Machine learning prediction of obstructive coronary artery disease using opportunistic coronary calcium and epicardial fat assessments from CT calcium scoring scans
Pith reviewed 2026-05-22 09:29 UTC · model grok-4.3
The pith
Machine learning using calcium and epicardial fat features from non-contrast CT calcium scans predicts obstructive coronary artery disease.

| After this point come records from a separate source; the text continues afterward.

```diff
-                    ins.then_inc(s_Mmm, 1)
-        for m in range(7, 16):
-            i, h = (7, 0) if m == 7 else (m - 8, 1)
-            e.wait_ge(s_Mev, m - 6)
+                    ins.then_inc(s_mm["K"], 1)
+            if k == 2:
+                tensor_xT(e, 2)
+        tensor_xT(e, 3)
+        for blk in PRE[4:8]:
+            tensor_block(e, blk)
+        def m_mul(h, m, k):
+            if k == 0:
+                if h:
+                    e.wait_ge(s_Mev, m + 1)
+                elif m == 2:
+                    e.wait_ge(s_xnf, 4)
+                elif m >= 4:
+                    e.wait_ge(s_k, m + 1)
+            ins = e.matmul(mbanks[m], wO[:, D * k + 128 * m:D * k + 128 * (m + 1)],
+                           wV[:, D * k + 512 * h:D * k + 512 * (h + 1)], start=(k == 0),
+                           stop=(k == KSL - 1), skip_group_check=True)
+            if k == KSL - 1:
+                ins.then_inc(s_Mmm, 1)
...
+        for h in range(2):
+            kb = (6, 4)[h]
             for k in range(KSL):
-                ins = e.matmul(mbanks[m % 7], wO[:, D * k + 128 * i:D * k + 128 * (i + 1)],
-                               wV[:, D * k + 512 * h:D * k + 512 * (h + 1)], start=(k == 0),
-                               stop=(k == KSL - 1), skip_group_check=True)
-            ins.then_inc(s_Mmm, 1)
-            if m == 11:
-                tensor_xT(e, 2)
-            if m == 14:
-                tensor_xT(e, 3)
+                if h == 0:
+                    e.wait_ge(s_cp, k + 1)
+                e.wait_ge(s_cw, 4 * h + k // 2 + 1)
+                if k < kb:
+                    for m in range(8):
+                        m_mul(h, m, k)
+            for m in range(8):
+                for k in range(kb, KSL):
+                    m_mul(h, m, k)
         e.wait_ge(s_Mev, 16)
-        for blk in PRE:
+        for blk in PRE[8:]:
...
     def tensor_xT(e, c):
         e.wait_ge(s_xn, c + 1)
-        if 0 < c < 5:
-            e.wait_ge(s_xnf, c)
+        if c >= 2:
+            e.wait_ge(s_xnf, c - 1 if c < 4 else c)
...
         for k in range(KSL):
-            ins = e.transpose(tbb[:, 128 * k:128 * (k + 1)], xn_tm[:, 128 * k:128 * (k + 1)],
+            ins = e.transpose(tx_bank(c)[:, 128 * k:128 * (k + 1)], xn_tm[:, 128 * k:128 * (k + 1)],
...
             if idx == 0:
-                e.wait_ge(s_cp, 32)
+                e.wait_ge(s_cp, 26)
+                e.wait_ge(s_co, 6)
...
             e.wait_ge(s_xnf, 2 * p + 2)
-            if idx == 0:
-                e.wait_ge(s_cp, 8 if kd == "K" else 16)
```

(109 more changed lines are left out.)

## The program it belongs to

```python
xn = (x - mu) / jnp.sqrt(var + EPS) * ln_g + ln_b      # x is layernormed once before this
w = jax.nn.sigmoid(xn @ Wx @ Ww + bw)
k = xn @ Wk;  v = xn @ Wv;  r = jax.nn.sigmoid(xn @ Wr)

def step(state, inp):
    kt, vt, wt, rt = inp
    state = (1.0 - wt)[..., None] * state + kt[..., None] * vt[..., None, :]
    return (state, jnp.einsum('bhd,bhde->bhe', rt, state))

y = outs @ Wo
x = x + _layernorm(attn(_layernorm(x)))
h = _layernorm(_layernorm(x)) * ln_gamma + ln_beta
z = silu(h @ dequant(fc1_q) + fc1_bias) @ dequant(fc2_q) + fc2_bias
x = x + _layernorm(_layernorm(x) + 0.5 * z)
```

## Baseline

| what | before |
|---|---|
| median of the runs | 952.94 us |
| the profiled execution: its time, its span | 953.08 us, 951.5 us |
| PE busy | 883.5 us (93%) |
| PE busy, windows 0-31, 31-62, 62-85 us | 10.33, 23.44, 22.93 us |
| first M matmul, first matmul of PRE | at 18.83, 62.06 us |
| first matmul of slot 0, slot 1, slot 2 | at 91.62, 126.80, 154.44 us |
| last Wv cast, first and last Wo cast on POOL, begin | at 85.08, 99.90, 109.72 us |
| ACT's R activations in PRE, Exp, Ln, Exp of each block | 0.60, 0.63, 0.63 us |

A machine-rendered reading of the paper's core claim, the machinery that carries it, and where it could break.
Core claim
The authors extract 189 calcium-omics and 211 epicardial fat-omics features plus 24 clinical variables from CTCS images of 1,324 SCOT-HEART patients. Using CatBoost with SHAP, they select 14 most predictive features, the top two from fat-omics. The CatBoost model then predicts obstructive CAD with sensitivity 83.1+/-4.6%, specificity 93.8+/-1.7%, accuracy 85.3+/-2.0%, and F1 73.9+/-3.3%. Performance holds across calcium score strata, including zero-calcium obstructive cases, and fat and calcium data add value beyond clinical variables alone.
What carries the argument
CatBoost gradient boosting combined with SHAP values to select and model 14 features from calcium-omics and epicardial fat-omics extracted from non-contrast CT calcium scoring scans.
If this is right
- Inclusion of calcium-omics and fat-omics data significantly improves predictive performance over clinical variables alone.
- The model maintains reliable accuracy across patients with varying coronary calcium scores, including those with obstructive disease despite a zero calcium score.

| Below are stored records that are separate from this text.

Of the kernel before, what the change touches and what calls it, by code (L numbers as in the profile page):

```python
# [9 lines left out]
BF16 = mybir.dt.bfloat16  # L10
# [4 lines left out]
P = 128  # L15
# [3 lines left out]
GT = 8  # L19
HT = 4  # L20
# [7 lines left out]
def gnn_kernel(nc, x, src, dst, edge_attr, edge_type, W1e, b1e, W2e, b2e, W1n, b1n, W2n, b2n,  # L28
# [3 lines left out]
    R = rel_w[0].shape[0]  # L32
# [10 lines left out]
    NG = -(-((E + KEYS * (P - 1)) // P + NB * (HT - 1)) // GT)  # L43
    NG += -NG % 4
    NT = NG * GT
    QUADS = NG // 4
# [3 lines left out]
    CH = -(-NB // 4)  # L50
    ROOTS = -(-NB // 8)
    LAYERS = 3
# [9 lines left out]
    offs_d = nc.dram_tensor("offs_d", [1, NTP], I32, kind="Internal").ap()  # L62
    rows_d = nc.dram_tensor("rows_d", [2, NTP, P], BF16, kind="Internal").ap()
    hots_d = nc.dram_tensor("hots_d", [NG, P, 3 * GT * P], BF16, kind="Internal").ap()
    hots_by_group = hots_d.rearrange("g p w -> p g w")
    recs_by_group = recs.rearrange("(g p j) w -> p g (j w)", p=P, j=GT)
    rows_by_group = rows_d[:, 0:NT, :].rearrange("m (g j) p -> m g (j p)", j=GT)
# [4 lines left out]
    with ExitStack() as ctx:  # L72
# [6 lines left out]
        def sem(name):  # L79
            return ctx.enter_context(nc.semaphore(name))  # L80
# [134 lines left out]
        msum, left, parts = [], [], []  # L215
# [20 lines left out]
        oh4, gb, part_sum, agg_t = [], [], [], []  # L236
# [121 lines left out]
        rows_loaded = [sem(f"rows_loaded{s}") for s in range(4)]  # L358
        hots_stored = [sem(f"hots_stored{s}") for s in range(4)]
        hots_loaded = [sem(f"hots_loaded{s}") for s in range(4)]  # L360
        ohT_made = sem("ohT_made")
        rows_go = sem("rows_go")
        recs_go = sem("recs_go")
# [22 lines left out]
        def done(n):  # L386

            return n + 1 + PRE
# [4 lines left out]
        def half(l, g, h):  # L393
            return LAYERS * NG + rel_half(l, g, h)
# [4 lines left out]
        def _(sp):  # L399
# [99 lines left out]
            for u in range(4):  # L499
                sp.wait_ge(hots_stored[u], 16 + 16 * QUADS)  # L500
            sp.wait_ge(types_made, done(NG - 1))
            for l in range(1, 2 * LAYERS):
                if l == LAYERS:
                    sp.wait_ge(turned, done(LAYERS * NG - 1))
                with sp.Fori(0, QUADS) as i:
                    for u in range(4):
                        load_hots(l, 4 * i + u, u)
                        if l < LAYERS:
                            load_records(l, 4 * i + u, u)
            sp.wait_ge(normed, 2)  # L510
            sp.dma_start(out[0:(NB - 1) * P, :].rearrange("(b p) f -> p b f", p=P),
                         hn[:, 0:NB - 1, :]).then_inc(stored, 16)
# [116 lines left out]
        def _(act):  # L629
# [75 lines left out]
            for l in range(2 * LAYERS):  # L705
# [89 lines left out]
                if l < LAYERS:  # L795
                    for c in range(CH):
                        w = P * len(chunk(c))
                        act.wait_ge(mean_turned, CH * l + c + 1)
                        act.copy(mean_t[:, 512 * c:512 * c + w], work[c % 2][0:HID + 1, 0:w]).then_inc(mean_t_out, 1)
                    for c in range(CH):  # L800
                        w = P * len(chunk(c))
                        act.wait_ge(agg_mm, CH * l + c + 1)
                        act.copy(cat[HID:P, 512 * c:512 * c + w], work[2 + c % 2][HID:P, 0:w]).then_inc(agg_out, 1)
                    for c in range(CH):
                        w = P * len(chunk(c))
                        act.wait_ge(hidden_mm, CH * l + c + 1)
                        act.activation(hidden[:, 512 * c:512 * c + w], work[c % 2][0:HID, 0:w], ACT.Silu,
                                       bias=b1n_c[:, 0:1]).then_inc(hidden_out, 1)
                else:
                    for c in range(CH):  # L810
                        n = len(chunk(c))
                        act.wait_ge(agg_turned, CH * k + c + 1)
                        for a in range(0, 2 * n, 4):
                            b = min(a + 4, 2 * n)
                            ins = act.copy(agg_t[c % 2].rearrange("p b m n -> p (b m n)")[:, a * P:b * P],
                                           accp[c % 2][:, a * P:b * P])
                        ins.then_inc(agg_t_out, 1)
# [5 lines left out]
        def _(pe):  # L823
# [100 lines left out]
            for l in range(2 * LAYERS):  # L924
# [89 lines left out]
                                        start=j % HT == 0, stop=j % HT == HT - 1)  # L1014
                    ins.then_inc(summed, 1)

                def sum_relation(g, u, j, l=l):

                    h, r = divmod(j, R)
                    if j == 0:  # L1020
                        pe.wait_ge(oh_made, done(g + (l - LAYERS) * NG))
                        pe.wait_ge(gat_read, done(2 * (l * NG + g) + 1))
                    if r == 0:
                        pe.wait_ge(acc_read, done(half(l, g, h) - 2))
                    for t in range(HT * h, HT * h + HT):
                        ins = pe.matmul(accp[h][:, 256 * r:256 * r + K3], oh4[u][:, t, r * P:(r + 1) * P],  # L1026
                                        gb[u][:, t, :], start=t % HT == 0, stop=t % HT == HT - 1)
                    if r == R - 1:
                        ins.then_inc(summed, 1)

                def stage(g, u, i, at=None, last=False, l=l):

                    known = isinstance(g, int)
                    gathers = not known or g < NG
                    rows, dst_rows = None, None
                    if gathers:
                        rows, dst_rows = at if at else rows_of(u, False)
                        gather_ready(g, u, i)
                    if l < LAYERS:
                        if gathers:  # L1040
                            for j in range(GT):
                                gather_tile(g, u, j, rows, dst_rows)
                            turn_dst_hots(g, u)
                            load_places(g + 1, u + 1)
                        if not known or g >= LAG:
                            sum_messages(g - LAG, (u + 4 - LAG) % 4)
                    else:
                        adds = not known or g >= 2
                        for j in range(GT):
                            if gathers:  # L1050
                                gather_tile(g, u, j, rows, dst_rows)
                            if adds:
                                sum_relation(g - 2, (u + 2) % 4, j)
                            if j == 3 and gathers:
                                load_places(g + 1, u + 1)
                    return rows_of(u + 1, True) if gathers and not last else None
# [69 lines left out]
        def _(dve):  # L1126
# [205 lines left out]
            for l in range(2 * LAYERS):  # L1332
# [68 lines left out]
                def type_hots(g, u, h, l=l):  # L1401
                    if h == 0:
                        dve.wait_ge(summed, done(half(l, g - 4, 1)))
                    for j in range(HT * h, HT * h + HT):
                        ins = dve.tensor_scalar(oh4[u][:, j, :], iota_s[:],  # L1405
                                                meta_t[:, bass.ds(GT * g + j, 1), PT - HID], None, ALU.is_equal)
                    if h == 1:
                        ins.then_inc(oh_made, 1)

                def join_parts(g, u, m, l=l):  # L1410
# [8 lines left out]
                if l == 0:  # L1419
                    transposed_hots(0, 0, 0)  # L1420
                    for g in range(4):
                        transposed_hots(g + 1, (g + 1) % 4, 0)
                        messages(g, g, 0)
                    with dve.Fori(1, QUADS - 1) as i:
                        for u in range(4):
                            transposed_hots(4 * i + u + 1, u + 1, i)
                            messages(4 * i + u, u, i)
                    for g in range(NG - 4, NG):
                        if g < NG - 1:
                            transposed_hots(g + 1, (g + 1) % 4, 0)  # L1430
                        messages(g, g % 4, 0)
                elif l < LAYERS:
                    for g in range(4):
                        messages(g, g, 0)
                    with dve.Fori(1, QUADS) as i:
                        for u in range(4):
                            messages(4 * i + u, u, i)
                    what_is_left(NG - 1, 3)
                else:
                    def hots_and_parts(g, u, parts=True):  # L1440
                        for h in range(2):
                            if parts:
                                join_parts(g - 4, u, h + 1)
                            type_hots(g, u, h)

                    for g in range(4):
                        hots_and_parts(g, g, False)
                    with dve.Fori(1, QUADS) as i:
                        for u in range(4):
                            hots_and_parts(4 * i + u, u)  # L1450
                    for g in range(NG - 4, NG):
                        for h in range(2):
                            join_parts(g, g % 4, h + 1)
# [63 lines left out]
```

- This approach may reduce reliance on contrast-enhanced CT angiography or invasive procedures for low-to-intermediate risk patients.
Where Pith is reading between the lines
- Embedding these 14 features into standard calcium scoring reports could flag higher-risk patients during routine scans without extra imaging.
- Re-training or fine-tuning the model on data from varied scanner vendors would likely be required before widespread clinical deployment.
- The same style of omics feature extraction from non-contrast CT might be tested for predicting other cardiovascular events beyond obstruction.
Load-bearing premise
The 14 features chosen by CatBoost-SHAP and the resulting model performance will generalize to new patients and different CT scanners without major loss of accuracy.
What would settle it
Applying the trained model unchanged to CT calcium scoring scans from an independent external cohort and finding that sensitivity falls below 70 percent or specificity drops sharply.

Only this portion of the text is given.